- _ASSIGNMENT_
Among the lines below, copy exactly those from the one with "- Label compares" through the one with "- The next network's", counting both ends.

- _ENTRIES PROVIDED_
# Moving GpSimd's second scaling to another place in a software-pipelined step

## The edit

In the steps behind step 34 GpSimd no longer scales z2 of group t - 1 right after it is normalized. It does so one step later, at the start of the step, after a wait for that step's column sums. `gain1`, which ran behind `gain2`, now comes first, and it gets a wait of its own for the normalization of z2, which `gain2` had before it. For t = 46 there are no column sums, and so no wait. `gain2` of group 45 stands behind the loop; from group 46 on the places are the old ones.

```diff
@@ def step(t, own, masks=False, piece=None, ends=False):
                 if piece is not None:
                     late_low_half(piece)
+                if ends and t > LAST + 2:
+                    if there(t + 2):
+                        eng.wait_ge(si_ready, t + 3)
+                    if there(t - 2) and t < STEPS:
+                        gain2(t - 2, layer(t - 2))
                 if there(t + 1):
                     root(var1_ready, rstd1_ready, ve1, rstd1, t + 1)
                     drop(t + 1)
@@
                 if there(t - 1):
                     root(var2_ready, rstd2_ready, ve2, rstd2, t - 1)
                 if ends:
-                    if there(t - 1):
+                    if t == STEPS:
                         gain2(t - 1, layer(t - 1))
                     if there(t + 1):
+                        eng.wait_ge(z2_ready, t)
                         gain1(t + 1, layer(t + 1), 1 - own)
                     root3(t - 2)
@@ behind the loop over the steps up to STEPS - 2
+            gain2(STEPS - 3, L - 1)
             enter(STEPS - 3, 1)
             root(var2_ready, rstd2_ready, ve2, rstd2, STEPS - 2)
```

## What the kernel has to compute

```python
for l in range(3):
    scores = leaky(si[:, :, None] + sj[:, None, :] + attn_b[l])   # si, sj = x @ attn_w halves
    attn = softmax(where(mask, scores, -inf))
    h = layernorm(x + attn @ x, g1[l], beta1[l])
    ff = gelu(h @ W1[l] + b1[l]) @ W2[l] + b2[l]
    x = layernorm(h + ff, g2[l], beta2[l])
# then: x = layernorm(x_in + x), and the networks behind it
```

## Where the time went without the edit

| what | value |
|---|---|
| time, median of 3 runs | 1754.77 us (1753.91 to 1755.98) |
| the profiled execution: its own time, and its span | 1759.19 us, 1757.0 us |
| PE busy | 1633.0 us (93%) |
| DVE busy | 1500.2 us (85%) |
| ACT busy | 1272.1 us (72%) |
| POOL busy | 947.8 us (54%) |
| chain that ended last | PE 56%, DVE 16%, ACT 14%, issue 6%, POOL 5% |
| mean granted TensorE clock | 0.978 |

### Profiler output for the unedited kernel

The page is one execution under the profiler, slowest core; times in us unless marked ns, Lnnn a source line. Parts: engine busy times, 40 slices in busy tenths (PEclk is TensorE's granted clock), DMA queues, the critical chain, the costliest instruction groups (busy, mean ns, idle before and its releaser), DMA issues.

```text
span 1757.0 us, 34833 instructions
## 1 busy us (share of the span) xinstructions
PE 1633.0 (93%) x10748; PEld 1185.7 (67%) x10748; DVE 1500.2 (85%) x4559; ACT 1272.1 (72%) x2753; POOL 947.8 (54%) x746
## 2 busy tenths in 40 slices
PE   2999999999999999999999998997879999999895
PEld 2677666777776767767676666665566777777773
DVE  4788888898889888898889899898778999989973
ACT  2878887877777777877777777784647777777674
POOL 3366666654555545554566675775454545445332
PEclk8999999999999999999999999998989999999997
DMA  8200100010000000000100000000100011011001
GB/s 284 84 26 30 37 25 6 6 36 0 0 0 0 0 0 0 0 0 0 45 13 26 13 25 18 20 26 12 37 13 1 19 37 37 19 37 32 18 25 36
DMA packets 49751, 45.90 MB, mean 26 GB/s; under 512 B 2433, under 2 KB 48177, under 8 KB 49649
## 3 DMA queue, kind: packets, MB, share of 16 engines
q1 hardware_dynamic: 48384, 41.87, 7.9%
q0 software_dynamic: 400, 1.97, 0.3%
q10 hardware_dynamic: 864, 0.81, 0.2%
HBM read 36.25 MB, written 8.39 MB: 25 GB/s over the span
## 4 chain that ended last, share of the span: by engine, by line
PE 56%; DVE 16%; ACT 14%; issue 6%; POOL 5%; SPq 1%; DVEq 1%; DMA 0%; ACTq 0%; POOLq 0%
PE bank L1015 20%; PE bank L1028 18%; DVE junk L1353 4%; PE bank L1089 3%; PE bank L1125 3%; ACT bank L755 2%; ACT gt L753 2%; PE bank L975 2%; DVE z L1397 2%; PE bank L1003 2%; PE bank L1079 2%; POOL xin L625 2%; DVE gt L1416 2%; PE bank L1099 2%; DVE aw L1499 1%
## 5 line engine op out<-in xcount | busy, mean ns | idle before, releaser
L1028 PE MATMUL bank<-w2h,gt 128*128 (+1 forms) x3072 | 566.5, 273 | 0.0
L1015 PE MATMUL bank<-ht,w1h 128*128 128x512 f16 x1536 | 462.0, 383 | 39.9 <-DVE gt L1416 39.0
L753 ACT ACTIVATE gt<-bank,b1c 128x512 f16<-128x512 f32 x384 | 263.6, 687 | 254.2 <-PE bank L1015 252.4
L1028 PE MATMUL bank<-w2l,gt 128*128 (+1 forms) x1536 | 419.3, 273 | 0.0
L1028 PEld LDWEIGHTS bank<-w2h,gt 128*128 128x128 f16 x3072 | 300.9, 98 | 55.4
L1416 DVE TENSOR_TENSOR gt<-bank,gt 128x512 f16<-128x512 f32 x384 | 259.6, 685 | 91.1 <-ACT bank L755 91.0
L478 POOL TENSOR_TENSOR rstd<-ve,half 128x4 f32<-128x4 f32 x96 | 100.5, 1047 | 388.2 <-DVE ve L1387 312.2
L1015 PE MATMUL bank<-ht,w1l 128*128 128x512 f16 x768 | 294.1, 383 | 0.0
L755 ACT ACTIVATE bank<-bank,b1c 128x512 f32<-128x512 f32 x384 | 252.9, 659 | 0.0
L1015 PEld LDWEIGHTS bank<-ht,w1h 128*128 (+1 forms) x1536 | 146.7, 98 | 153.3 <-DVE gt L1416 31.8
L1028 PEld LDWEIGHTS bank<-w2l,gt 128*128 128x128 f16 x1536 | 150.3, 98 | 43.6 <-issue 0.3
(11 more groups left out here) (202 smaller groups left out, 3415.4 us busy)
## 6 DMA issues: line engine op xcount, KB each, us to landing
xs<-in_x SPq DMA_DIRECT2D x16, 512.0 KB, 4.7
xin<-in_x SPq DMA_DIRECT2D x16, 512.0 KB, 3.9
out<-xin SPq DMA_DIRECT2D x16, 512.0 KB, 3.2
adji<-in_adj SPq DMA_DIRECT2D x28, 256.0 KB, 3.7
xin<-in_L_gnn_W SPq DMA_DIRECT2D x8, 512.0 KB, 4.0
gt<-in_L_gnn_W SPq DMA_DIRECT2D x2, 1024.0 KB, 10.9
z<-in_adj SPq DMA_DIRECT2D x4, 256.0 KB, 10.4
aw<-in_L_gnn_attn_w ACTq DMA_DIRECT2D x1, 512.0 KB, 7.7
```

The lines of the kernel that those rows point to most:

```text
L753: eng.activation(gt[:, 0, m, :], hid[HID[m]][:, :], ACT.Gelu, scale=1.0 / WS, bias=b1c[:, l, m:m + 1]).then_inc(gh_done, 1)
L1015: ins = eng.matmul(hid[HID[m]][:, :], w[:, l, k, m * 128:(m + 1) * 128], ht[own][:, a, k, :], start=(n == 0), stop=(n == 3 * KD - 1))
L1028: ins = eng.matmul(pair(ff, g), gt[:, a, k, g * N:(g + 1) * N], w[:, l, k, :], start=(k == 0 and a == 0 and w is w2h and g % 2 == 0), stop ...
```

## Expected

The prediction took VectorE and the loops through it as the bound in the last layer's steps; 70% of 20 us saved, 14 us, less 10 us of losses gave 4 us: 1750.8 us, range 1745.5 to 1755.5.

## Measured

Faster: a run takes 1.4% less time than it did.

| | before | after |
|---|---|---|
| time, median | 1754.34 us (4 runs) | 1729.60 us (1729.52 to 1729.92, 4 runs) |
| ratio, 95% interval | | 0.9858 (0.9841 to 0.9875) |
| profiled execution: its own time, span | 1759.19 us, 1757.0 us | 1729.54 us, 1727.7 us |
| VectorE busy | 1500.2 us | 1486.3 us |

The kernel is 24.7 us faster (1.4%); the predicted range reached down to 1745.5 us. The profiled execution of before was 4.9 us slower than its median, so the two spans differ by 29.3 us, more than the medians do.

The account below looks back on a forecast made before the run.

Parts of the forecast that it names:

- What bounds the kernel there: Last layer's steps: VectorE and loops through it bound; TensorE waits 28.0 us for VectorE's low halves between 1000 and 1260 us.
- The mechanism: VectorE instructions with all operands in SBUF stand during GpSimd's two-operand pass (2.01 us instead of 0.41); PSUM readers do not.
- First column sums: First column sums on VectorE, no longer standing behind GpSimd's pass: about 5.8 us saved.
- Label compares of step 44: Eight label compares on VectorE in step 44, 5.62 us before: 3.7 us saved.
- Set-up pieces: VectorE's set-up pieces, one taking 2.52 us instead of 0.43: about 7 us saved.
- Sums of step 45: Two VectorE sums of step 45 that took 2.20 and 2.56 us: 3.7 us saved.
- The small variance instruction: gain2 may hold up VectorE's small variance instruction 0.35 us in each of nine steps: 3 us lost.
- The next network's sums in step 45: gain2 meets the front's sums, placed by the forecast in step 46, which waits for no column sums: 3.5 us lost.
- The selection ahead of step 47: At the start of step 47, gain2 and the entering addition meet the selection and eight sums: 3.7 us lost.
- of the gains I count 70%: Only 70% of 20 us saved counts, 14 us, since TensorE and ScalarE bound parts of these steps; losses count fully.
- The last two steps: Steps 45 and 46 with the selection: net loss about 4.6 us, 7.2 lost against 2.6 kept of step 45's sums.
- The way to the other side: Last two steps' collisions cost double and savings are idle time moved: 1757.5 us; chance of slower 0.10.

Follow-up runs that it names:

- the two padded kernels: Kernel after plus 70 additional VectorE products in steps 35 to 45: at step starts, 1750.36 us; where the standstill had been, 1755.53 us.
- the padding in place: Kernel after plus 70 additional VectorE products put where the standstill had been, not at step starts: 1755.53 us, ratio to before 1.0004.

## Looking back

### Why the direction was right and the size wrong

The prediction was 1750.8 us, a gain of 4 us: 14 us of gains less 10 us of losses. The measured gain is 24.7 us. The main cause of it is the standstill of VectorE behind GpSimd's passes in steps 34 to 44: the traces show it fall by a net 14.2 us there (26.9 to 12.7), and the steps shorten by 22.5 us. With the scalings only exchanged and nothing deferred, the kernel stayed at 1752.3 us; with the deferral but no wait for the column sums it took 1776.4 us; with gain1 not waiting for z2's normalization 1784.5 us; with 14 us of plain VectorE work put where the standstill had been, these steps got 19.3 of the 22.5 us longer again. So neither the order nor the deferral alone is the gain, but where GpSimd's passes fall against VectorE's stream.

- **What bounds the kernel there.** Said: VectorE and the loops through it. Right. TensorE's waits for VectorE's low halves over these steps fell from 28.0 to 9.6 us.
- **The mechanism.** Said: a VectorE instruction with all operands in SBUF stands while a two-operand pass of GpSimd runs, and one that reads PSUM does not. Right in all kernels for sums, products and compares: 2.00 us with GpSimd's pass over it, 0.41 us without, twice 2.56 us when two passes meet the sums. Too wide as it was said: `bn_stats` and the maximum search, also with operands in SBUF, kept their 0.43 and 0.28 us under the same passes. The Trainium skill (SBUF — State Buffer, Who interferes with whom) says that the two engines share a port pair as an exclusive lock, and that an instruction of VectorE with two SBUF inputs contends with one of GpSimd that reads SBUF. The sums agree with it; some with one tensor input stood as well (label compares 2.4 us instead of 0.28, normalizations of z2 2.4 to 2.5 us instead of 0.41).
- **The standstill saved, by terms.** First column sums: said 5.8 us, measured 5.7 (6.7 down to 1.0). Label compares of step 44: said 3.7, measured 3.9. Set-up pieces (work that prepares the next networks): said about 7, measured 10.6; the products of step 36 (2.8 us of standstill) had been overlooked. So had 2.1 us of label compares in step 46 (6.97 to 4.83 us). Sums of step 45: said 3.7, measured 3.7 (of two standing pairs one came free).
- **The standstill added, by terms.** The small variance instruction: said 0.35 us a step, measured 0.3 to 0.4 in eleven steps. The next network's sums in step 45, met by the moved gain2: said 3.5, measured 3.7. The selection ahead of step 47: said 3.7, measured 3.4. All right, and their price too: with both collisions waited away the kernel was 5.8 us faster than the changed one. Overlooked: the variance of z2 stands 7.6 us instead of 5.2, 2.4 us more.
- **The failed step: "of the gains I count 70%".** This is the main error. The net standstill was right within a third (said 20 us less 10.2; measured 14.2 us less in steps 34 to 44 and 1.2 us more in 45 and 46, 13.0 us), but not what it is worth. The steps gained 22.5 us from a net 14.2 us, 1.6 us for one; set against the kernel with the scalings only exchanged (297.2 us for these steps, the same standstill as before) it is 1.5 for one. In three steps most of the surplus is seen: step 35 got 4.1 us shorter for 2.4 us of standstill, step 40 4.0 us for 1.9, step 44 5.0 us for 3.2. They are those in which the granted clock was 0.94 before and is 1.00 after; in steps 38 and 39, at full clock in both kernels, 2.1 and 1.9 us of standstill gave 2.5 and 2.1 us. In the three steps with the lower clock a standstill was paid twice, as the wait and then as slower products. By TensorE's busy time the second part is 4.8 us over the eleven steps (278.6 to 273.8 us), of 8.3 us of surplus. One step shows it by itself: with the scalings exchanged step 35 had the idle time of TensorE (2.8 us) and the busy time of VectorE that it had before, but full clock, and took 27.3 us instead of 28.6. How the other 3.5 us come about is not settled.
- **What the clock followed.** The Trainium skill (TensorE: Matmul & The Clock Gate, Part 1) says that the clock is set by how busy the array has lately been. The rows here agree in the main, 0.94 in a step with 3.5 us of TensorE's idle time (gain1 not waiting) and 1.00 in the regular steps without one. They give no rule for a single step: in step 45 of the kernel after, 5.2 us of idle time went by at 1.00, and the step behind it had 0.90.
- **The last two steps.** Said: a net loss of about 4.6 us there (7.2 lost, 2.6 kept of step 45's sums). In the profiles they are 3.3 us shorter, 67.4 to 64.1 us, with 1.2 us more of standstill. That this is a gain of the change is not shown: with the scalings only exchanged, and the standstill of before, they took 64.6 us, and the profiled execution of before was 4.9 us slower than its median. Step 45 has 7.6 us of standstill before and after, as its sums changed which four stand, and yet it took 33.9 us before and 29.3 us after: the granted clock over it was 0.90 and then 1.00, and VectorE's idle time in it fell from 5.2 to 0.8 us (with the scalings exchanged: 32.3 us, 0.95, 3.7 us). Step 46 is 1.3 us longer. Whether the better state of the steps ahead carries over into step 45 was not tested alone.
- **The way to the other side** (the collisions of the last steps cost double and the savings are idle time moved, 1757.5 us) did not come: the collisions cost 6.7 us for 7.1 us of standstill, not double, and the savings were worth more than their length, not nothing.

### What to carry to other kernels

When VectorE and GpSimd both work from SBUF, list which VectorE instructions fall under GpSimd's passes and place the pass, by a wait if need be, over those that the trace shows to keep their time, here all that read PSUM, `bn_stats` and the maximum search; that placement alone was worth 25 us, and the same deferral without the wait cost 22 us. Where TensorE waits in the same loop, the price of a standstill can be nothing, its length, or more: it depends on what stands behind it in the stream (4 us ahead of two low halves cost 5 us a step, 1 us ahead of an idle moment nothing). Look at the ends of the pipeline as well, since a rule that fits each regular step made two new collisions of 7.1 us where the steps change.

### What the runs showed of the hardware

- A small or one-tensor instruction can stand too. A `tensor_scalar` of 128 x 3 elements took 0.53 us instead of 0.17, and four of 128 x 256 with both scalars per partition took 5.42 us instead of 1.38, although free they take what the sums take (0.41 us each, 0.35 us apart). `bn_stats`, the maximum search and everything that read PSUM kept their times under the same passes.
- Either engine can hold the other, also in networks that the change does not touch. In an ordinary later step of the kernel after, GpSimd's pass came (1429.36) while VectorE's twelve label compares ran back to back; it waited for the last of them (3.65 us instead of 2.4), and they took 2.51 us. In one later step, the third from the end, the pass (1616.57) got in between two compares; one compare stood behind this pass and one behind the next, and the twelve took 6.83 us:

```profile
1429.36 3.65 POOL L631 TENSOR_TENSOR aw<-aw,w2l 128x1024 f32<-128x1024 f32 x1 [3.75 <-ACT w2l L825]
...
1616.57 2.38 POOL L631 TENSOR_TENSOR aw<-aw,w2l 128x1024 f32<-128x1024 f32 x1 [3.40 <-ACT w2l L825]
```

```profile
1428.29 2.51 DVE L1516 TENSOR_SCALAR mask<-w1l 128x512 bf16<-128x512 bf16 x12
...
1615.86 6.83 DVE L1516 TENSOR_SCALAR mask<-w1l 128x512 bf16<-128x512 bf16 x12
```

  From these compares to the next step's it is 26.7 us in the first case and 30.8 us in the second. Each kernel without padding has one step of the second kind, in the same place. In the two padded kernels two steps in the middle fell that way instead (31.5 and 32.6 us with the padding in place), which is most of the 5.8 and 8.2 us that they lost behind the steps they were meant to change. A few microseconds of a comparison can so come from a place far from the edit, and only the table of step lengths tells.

- _EXERCISE SOLUTION_
- Label compares of step 44: Eight label compares on VectorE in step 44, 5.62 us before: 3.7 us saved.
- Set-up pieces: VectorE's set-up pieces, one taking 2.52 us instead of 0.43: about 7 us saved.
- Sums of step 45: Two VectorE sums of step 45 that took 2.20 and 2.56 us: 3.7 us saved.
- The small variance instruction: gain2 may hold up VectorE's small variance instruction 0.35 us in each of nine steps: 3 us lost.
- The next network's sums in step 45: gain2 meets the front's sums, placed by the forecast in step 46, which waits for no column sums: 3.5 us lost.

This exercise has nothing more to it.